The case in point was a Miss Keep Lincoln County Green Pageant in the early sixties. I happened to be in the five finalists (stop laughing) and was assigned a word which I was to describe and use in a sentence.

My word, or compound word as it turned out to be, was "self-confidence." I bravely took the slip of paper from the emcee, glanced at the word, threw my shoulders back, gripped the microphone, and in my loudest voice proclaimed, "Self-confidence is… having confidence in yourself!" Needless to say, I didn't win.

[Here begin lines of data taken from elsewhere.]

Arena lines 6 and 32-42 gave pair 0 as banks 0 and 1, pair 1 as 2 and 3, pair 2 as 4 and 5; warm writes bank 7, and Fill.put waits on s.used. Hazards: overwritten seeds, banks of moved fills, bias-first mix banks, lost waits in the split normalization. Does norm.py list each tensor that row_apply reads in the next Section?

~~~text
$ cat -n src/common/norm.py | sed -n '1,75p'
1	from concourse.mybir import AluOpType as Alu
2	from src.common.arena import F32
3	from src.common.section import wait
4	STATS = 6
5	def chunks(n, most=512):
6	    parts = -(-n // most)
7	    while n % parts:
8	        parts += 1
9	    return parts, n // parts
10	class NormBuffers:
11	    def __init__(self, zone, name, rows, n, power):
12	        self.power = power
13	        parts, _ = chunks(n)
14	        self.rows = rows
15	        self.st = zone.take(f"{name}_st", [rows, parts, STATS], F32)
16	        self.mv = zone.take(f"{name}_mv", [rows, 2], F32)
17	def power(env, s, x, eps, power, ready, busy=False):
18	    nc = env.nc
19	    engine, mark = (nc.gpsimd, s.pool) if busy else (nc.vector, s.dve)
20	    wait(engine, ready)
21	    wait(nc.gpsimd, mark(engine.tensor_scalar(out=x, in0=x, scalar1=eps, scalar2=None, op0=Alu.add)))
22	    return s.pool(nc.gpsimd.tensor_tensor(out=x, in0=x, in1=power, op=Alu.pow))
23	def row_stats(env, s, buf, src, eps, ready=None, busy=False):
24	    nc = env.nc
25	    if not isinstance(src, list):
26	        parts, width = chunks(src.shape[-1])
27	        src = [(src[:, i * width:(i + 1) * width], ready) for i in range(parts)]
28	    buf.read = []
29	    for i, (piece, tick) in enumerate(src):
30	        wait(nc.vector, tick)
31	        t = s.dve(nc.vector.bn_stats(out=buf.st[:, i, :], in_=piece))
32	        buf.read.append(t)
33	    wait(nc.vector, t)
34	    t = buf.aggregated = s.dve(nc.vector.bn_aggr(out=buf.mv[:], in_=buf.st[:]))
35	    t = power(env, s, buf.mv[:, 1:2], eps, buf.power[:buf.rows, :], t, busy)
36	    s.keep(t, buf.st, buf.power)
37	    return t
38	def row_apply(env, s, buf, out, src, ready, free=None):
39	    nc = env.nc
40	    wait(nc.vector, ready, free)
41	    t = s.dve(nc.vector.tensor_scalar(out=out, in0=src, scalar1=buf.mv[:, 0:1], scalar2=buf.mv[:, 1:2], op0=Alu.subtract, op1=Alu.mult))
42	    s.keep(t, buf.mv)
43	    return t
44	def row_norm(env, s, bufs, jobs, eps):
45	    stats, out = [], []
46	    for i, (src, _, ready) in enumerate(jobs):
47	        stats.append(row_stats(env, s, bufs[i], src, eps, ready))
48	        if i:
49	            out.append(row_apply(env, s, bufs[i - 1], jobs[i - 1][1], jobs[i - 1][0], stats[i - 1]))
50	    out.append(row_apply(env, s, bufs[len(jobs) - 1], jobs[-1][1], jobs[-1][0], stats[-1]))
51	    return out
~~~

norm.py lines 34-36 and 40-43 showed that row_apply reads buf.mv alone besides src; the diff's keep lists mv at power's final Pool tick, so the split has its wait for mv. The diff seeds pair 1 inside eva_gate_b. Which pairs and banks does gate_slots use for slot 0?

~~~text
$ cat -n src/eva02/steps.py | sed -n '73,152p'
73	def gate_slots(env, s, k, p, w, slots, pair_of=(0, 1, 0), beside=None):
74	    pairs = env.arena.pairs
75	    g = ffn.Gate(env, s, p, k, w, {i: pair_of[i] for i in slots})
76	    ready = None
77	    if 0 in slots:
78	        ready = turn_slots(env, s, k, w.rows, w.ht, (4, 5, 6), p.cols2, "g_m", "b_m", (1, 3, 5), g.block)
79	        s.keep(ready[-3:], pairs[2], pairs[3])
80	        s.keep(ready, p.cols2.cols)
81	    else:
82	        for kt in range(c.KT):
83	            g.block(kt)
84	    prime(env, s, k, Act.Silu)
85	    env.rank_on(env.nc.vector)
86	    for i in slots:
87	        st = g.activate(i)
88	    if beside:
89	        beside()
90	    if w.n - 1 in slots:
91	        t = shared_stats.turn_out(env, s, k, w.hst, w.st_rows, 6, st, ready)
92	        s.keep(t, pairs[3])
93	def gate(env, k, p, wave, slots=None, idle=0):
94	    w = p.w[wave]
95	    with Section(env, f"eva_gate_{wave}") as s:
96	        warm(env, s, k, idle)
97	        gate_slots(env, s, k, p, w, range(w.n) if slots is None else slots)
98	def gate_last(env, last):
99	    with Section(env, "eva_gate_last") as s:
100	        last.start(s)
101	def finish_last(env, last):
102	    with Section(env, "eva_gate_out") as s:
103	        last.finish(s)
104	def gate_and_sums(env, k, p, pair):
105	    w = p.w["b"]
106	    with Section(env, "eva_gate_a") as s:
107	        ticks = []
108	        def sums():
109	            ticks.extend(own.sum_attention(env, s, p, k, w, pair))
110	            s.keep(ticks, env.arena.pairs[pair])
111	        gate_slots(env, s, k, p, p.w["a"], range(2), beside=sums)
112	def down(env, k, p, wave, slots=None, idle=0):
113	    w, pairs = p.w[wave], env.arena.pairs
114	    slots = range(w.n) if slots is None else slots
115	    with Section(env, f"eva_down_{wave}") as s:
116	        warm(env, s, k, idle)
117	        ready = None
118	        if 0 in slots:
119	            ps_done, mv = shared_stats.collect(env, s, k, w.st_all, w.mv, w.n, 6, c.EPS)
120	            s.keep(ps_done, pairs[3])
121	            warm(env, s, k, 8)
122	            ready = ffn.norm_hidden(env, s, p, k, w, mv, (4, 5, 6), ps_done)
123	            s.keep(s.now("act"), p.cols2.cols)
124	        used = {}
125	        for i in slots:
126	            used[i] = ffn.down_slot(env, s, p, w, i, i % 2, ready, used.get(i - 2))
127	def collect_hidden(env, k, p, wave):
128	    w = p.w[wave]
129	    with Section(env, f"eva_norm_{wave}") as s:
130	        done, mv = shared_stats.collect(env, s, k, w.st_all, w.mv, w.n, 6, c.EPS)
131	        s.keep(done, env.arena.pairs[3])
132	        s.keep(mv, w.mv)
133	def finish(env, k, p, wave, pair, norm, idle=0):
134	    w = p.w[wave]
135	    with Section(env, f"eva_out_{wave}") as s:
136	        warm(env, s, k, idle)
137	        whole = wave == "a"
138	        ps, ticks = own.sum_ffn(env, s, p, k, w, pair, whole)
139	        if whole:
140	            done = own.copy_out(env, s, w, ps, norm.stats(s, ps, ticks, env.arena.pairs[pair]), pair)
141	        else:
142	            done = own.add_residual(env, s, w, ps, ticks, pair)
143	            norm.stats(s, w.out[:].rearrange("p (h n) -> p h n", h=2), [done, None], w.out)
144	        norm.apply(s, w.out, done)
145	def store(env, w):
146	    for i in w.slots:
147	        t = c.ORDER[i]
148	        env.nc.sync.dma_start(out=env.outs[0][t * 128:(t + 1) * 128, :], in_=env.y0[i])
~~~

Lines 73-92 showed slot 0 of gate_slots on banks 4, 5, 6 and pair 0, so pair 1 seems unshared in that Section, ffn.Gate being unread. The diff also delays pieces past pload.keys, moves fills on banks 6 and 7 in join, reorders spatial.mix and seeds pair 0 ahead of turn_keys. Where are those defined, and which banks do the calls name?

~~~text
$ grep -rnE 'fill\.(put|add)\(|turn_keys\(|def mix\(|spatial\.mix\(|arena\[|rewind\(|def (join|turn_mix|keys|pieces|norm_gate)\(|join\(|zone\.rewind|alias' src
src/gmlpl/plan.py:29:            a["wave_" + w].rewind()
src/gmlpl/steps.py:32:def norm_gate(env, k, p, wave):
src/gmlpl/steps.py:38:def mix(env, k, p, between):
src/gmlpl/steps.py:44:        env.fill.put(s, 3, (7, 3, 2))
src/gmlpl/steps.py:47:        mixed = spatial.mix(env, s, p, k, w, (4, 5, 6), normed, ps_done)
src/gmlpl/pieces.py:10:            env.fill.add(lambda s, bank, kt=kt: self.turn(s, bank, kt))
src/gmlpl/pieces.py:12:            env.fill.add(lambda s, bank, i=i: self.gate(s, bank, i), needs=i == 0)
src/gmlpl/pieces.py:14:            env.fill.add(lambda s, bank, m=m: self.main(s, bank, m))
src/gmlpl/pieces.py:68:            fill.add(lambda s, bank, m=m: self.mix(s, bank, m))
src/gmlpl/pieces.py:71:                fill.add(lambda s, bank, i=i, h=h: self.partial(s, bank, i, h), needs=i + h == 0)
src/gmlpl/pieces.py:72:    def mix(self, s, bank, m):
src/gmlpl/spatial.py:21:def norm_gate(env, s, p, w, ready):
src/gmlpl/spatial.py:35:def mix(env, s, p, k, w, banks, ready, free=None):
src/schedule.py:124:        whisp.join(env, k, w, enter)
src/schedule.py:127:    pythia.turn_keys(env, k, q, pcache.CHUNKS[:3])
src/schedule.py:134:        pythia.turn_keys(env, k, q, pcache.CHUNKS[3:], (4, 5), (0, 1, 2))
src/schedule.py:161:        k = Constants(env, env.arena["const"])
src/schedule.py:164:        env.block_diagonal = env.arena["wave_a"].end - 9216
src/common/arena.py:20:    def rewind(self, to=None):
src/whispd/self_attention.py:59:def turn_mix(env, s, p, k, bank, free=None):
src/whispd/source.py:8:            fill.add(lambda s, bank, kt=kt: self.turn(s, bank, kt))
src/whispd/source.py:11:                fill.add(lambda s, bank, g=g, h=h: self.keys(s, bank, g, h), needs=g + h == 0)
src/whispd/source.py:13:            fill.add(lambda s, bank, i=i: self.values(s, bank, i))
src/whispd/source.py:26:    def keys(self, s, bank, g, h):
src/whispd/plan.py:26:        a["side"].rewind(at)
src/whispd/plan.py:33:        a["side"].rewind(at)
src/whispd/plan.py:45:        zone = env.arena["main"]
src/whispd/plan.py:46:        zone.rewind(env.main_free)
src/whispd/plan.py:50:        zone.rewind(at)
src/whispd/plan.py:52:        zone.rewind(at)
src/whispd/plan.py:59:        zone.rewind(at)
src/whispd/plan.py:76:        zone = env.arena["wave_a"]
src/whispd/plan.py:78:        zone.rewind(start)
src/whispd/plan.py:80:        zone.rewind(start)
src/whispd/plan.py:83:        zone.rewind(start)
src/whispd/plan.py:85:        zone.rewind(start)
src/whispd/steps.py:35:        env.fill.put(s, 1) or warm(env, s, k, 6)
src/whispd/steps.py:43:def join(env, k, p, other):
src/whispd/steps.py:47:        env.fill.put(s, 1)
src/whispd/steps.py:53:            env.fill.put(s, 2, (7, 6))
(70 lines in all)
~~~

And I can't swear to it but just before the audience broke out in a collective snicker, I saw my daddy slide down into his seat and disappear under the seat in front of him. At least, I didn't see him again until the next morning when he met me at the breakfast table with a forced smile, a dictionary under his arm.

Even so, the verbose lady at the doctor's office didn't aggravate me so much with her butchering of the language as by her blatent intrusion into my quiet time and that of all the other captives. I can assure you, though the rest of the patients looked interested, at least a few of them couldn't have cared less about this big mouth's take on the dearly departed or her own aches and pains, which were many. They were just being polite and, it passed the time.

She was relentless. I was called back to the examining room and after a couple of X-rays and a quick check by the doctor was ushered back to the waiting room for more….well, waiting. The blabbermouth had not let up while I was gone but a couple of patients had lost interest by then and were asleep, one of them dead, I think.

"I've been to three doctors just this week," she said. "Tuesday I went to the stomach doctor in Augusta. "I was having pains in my stomach, ya know. Well, he told me my abominable muscles weren't what they used to be, so this (she lifted up her substantial belly) is what's happened." The man to my left turned green.

My patience was wearing thin so I went to the window at the desk and asked the receptionist how long it would be before I was finished. She checked my chart and told me I that if I wanted to pick up my X-rays the next day I was free to leave. I agreed.

As I was exiting, I caught the tail end of another "doctor's visit."

"…and then yesterday my legs swelled and I went to the very-closeveins doctor…"

I closed the door, stood outside for a moment, then it was all I could do to get to my car. Though I was tired and not a little perturbed, there I stood, doubled over, practically prostate with laughter!

Sometimes stupidity, like virtue, is its own reward.